Desde que ela testemunhou um ataque militar em Mianmar ataque aéreo em sua escola em fevereiro, a professora do jardim de infância Mi Hser foi assombrada pela memória.

O dia começou como qualquer outro na escola da aldeia de Daw Si Ei, no município de Demoso, no sudeste do estado de Karenni. As crianças jogavam bola de futebol, enquanto outras brincavam e compartilhavam lanches até o sinal da manhã. Reunidos do lado de fora para a reunião semanal, os 170 alunos ouviam os professores falarem. Houve um zumbido no alto – um drone militar – mas nem Mi Hser nem ninguém deu muita atenção.

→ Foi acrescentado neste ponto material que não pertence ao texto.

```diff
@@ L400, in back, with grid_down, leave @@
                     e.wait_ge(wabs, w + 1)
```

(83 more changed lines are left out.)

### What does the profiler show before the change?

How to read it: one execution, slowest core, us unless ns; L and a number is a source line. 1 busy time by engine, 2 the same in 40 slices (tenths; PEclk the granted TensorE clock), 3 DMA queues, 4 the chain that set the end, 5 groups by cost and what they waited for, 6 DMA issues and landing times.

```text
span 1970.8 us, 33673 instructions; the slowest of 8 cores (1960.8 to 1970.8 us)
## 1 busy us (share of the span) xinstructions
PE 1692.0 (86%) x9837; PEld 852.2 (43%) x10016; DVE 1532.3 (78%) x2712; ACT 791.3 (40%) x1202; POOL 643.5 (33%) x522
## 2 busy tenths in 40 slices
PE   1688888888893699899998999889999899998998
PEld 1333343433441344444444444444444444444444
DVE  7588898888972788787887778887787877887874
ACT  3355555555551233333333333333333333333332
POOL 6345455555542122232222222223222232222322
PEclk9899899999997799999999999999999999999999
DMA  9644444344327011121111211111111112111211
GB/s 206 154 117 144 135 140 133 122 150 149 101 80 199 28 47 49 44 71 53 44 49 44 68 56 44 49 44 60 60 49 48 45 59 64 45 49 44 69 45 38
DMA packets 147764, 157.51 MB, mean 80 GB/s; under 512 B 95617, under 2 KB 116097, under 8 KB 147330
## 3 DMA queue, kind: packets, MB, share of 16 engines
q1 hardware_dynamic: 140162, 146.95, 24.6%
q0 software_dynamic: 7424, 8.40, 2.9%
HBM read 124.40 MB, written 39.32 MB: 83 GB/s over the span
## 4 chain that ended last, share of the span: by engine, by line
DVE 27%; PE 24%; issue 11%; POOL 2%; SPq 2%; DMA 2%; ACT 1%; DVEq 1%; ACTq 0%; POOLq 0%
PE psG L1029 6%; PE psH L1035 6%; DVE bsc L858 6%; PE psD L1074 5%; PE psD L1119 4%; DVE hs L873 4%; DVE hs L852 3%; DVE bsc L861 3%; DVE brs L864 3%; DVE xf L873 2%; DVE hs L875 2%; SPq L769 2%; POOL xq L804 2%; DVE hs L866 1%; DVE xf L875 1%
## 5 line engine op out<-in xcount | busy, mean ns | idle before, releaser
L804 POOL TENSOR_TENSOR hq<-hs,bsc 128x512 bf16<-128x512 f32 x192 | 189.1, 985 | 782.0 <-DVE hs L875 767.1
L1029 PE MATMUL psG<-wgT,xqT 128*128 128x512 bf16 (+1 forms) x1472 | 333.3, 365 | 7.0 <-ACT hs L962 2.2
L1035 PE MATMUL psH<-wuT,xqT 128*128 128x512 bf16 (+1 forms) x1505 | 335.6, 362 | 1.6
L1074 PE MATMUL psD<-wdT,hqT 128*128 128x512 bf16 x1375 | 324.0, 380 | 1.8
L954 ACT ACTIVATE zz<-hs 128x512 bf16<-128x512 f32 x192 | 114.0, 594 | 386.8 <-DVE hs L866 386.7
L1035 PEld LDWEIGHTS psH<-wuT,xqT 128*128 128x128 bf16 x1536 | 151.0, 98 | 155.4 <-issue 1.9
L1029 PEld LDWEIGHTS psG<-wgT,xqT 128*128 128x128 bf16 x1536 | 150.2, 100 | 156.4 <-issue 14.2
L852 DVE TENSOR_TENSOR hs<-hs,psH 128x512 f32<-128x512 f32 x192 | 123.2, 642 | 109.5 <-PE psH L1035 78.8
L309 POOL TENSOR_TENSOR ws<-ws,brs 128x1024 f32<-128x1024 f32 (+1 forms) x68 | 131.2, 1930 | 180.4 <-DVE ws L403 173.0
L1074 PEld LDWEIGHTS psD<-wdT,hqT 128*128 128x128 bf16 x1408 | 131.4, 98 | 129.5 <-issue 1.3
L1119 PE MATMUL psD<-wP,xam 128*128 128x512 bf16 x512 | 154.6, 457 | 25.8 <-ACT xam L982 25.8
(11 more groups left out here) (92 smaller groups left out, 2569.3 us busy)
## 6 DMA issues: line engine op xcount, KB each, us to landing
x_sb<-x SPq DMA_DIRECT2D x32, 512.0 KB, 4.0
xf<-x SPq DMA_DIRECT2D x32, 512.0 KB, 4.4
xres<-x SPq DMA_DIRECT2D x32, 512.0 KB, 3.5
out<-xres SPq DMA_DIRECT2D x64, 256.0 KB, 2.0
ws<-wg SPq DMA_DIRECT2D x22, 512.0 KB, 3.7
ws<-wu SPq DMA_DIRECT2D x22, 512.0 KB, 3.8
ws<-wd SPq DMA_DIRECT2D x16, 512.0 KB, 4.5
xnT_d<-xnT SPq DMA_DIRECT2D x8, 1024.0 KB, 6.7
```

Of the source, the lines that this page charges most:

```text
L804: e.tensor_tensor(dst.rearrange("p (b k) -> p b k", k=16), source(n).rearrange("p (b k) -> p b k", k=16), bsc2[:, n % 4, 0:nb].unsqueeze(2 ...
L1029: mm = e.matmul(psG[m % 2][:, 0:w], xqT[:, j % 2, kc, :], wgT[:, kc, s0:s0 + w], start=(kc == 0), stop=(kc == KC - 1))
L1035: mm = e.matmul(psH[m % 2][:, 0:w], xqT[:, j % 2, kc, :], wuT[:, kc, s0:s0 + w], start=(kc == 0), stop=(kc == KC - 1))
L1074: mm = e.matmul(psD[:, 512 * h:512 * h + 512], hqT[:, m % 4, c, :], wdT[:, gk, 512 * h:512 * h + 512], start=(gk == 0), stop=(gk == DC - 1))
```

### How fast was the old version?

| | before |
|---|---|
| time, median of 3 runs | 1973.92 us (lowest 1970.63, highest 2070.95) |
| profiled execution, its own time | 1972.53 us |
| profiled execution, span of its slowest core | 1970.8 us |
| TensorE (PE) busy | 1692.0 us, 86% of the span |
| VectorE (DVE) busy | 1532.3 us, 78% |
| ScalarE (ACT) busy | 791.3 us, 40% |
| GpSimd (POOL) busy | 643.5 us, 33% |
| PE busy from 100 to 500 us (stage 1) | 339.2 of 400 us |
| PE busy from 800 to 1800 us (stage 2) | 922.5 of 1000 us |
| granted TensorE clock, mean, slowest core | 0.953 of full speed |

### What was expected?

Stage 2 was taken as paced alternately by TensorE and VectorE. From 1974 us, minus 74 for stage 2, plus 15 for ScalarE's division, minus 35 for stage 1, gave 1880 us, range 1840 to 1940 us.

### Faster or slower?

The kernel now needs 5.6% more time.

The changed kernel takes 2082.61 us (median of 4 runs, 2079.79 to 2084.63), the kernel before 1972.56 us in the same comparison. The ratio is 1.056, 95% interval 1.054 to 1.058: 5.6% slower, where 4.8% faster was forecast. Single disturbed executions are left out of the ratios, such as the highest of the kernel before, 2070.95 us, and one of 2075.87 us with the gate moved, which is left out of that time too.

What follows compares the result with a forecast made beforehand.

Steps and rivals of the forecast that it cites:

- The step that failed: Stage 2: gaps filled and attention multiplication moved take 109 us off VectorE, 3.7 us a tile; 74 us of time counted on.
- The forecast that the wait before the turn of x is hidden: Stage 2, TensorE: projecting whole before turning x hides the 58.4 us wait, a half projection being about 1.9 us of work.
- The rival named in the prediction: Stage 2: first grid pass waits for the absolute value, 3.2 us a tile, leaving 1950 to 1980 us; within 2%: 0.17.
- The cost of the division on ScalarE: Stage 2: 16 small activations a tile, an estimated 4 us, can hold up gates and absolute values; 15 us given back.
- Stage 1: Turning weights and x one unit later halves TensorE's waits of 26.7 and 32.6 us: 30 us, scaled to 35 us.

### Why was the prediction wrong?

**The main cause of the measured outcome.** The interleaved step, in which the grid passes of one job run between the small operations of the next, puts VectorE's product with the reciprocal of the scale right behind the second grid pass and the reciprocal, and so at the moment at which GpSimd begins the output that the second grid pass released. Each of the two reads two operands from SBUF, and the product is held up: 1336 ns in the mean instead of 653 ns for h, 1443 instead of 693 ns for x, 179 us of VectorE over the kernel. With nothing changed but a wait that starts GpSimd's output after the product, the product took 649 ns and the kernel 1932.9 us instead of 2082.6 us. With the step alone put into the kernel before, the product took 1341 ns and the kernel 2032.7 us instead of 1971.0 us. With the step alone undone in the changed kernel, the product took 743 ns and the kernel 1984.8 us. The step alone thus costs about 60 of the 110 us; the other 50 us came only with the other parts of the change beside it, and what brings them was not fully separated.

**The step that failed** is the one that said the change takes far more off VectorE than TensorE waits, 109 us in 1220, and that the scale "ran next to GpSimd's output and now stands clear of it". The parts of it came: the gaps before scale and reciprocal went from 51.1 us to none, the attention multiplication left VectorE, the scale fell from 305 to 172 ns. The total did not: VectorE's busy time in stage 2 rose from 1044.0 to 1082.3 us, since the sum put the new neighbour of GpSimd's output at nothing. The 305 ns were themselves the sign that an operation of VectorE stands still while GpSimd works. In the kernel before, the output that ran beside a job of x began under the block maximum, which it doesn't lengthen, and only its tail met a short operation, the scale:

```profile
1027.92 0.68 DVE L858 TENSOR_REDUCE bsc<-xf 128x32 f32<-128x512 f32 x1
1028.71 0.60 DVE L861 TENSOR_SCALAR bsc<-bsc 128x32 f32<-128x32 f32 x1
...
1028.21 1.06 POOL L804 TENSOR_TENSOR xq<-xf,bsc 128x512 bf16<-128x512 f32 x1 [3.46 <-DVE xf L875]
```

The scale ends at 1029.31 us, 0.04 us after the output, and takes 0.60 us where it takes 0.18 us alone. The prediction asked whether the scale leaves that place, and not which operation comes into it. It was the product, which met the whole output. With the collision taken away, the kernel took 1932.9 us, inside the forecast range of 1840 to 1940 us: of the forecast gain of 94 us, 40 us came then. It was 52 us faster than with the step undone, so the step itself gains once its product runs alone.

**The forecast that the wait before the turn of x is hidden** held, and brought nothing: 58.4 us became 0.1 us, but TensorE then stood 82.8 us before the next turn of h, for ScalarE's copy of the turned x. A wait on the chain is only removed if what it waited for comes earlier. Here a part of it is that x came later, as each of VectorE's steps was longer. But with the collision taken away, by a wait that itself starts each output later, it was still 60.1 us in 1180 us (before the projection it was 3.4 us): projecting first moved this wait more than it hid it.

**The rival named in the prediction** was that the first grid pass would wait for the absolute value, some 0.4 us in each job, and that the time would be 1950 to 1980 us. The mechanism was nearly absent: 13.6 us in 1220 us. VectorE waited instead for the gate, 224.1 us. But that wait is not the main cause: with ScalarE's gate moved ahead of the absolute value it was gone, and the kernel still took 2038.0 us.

A aldeia convivia com a guerra desde que o golpe militar de Fevereiro de 2021 levou a protestos não violentos generalizados e depois a uma revolta armada. Tal como outras partes do país, o Estado de Karenni – também conhecido como Estado de Kayah – tem sofrido confrontos implacáveis ​​entre as forças militares e de resistência, bem como ataques militares brutais contra civis.

Ainda assim, a aldeia de Mi Hser ficava a cerca de 27 km (17 milhas) da zona de conflito ativa mais próxima, e ela acreditava que ela e os seus alunos estariam seguros. Mas mais tarde naquela manhã, quando ela saiu com seu filho de 11 meses durante o intervalo entre as aulas, um caça a jato rugiu no alto. Um colega professor puxou-a de volta para dentro momentos antes de uma explosão ensurdecedora sacudir o prédio. Mi Hser viu escombros caindo ao seu redor e então tudo ficou em branco.

Quando ela se recompôs, um aluno estava deitado em um bunker, com a cabeça sangrando, e um professor segurava outro aluno que estava quase inconsciente. No total, quatro meninos morreram, o mais novo com apenas 12 anos, enquanto mais 40 estudantes ficaram feridos. Embora Mi Hser tenha tido apenas alguns segundos para reagir, ela se culpa por não ter feito o suficiente.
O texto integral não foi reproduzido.